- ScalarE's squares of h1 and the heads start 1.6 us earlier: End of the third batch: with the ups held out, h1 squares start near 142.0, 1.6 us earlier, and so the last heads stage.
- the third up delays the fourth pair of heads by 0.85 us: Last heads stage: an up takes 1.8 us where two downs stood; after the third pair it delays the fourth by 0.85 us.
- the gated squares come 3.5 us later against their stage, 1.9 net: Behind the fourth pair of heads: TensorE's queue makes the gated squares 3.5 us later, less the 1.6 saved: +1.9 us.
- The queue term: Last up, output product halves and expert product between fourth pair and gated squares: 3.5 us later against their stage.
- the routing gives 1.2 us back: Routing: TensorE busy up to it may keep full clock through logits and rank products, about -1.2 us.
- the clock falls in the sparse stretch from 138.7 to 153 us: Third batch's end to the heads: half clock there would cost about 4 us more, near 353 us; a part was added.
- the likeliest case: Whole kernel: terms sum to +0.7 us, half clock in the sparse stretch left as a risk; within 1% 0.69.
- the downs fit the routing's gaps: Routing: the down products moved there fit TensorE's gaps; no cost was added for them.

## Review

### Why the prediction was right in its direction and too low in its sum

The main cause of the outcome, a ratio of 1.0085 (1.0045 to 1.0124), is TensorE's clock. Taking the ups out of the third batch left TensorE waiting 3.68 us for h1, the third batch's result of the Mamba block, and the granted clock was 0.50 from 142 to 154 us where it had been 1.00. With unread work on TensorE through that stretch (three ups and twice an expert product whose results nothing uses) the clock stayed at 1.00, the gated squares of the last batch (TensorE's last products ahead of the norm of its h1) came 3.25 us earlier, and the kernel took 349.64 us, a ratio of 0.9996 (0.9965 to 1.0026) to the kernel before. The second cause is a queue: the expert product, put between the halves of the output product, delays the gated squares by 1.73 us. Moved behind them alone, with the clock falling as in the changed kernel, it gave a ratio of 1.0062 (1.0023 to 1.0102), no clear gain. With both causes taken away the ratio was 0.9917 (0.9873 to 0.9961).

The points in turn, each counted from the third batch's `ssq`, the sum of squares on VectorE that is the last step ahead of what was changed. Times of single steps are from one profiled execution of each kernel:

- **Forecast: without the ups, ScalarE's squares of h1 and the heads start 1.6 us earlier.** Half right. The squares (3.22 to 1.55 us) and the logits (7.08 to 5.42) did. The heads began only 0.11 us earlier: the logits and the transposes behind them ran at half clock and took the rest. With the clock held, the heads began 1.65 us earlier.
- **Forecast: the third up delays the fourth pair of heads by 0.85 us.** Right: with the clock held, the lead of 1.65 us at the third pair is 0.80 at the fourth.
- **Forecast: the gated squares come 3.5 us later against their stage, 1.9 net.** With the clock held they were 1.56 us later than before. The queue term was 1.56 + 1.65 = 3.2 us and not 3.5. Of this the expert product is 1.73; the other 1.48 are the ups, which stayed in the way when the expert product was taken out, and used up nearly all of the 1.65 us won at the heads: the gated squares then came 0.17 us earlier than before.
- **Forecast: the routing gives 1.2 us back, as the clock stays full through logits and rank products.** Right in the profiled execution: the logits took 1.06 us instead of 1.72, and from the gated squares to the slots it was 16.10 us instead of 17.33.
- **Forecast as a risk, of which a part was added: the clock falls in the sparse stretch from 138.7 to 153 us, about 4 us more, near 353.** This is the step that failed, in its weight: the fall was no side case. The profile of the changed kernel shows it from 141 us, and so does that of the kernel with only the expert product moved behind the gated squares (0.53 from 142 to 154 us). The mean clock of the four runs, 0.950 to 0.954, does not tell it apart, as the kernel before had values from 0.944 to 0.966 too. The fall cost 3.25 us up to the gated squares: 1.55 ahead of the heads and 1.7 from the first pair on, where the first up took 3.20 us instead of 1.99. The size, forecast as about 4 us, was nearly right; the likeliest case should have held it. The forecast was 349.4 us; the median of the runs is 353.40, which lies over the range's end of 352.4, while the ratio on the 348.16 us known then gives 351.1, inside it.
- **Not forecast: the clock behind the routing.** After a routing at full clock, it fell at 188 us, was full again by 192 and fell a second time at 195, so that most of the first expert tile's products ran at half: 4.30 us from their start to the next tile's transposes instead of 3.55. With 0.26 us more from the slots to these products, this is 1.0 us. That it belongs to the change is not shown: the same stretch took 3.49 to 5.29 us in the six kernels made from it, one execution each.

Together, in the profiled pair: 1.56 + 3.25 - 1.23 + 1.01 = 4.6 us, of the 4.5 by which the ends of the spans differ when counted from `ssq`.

*-*-*

> WHAT IS BEING ASKED
Taking the entries above, print exactly the lines starting at the line with "- **Forecast: without" and ending at the line with "- **Forecast: the routing", both included.

> OUTPUT BELOW
- **Forecast: without the ups, ScalarE's squares of h1 and the heads start 1.6 us earlier.** Half right. The squares (3.22 to 1.55 us) and the logits (7.08 to 5.42) did. The heads began only 0.11 us earlier: the logits and the transposes behind them ran at half clock and took the rest. With the clock held, the heads began 1.65 us earlier.
- **Forecast: the third up delays the fourth pair of heads by 0.85 us.** Right: with the clock held, the lead of 1.65 us at the third pair is 0.80 at the fourth.
- **Forecast: the gated squares come 3.5 us later against their stage, 1.9 net.** With the clock held they were 1.56 us later than before. The queue term was 1.56 + 1.65 = 3.2 us and not 3.5. Of this the expert product is 1.73; the other 1.48 are the ups, which stayed in the way when the expert product was taken out, and used up nearly all of the 1.65 us won at the heads: the gated squares then came 0.17 us earlier than before.
- **Forecast: the routing gives 1.2 us back, as the clock stays full through logits and rank products.** Right in the profiled execution: the logits took 1.06 us instead of 1.72, and from the gated squares to the slots it was 16.10 us instead of 17.33.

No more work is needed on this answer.